:: Work to be completed ::
When you reach the line containing "finish_segment(i)" in the records below, start copying exactly, and stop once you have copied the line containing "slot = max(slot, att_end[segs[i][1]])".

:: Data for analysis ::
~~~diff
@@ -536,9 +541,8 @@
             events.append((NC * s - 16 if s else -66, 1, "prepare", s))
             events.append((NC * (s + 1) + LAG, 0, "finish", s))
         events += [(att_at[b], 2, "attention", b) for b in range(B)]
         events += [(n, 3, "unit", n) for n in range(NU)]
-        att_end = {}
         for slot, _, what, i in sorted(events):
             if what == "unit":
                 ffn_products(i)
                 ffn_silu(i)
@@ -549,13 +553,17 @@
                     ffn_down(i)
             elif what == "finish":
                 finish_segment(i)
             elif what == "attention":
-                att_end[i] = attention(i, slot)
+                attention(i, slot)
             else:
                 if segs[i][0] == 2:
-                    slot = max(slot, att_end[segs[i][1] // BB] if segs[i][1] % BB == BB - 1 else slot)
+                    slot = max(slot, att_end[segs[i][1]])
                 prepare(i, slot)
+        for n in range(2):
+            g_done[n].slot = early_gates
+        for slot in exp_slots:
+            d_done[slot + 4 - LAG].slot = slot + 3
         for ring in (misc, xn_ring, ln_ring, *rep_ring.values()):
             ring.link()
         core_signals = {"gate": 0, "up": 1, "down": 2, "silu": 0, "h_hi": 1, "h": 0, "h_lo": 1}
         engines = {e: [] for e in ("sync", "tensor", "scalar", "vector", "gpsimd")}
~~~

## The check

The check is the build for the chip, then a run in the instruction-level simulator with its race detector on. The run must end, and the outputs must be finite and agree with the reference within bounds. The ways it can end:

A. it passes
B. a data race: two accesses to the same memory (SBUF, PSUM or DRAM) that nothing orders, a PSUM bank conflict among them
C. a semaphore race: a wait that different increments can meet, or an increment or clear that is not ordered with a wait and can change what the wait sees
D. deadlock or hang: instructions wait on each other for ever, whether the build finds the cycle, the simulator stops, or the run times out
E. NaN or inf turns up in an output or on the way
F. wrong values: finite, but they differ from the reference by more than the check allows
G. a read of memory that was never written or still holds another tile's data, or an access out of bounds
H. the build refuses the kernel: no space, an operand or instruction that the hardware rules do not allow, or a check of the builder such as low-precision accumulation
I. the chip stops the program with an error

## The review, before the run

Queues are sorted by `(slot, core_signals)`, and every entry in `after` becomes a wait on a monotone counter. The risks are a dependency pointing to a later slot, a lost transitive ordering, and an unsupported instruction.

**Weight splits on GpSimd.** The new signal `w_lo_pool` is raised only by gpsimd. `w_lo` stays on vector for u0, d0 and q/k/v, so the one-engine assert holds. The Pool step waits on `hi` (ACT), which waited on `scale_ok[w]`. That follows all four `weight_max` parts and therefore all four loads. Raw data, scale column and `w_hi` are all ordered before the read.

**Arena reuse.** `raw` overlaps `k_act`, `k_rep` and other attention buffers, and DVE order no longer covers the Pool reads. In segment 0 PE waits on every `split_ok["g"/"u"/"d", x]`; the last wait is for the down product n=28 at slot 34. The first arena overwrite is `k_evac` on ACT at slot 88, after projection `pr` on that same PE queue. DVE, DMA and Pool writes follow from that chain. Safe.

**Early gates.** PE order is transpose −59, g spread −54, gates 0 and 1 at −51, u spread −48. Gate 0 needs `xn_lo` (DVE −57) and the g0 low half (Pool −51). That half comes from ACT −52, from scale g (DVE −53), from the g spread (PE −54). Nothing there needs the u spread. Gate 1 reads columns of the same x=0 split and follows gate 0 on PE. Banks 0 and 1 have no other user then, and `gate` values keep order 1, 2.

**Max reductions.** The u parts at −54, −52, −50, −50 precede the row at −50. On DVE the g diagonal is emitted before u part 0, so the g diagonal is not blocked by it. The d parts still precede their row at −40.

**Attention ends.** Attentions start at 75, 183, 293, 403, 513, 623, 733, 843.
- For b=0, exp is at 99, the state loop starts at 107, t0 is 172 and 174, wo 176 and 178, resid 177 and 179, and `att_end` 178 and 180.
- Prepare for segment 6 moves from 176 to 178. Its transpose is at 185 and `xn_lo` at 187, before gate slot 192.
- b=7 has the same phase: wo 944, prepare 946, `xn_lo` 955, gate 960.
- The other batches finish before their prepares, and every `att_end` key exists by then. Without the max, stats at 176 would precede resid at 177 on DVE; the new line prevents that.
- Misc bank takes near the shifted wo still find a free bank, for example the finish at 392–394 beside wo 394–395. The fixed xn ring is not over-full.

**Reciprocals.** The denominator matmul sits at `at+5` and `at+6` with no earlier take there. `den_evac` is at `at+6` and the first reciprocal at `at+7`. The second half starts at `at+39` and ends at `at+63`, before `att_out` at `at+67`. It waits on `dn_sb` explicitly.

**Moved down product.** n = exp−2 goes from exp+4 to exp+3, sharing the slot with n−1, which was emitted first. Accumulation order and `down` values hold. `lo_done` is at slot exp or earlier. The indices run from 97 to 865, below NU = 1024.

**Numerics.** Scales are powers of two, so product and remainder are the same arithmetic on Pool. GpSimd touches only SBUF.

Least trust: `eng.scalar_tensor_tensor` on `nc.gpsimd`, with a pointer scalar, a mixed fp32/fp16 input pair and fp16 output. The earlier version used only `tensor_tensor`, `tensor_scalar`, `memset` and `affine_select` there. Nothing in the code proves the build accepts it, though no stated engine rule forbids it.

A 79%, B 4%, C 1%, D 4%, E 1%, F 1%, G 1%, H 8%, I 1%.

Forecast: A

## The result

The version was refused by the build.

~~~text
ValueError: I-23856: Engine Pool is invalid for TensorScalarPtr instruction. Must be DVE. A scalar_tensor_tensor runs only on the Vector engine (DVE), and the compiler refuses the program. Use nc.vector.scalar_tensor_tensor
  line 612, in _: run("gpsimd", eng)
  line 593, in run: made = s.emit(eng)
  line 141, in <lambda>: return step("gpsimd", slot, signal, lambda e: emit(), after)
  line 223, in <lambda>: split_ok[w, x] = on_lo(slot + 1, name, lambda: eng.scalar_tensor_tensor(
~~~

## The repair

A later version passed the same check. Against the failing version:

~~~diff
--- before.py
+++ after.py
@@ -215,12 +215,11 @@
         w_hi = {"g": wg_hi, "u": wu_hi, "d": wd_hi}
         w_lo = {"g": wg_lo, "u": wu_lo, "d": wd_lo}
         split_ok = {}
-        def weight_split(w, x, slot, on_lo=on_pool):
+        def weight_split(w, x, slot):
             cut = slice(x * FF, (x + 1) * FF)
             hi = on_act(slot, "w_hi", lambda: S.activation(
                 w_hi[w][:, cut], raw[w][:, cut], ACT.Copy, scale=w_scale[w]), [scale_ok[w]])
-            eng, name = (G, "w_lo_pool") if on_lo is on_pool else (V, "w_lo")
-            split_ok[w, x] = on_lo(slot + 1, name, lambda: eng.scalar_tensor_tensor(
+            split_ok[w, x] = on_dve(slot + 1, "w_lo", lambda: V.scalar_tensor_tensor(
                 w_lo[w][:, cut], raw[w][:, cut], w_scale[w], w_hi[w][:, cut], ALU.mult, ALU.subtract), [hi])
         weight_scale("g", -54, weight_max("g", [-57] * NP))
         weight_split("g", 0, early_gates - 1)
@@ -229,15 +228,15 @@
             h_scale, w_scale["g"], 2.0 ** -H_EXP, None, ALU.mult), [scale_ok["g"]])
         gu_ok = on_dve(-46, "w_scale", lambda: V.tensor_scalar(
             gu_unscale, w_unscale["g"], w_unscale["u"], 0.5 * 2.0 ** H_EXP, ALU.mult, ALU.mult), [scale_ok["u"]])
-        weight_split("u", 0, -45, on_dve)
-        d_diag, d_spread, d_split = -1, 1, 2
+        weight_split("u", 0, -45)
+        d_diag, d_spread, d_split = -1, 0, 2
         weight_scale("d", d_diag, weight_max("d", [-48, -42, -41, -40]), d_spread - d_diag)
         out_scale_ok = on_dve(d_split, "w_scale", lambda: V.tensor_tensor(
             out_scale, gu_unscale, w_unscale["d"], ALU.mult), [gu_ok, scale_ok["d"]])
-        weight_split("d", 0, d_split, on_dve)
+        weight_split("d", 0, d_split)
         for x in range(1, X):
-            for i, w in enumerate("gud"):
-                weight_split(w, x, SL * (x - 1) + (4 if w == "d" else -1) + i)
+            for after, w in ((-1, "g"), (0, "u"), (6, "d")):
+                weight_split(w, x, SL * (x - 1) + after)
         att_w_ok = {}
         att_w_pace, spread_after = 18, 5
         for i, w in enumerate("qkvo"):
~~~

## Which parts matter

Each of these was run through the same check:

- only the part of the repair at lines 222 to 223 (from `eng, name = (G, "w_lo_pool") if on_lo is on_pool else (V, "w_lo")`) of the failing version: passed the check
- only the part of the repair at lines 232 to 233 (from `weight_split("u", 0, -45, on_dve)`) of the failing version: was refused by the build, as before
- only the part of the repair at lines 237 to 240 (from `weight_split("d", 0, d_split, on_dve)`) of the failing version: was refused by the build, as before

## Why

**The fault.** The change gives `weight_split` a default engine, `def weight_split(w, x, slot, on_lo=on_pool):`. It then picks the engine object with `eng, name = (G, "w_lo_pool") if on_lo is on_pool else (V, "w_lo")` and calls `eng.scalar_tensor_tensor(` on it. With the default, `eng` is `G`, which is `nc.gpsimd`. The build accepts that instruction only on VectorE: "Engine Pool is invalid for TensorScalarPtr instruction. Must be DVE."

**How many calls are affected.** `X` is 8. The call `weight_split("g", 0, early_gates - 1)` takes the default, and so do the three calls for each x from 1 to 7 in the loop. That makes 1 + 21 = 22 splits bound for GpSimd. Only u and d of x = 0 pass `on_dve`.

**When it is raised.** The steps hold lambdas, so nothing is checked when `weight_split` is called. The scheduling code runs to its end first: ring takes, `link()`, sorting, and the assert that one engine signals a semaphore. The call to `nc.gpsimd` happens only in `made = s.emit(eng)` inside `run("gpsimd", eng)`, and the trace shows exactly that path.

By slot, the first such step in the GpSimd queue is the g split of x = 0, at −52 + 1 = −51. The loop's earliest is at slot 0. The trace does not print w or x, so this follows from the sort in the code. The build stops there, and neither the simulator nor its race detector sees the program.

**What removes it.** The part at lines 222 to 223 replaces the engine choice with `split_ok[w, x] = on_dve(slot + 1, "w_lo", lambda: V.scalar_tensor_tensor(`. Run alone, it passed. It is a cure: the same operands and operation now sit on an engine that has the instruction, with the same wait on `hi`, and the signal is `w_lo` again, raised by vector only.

:: Task result ::
                 finish_segment(i)
             elif what == "attention":
-                att_end[i] = attention(i, slot)
+                attention(i, slot)
             else:
                 if segs[i][0] == 2:
-                    slot = max(slot, att_end[segs[i][1] // BB] if segs[i][1] % BB == BB - 1 else slot)
+                    slot = max(slot, att_end[segs[i][1]])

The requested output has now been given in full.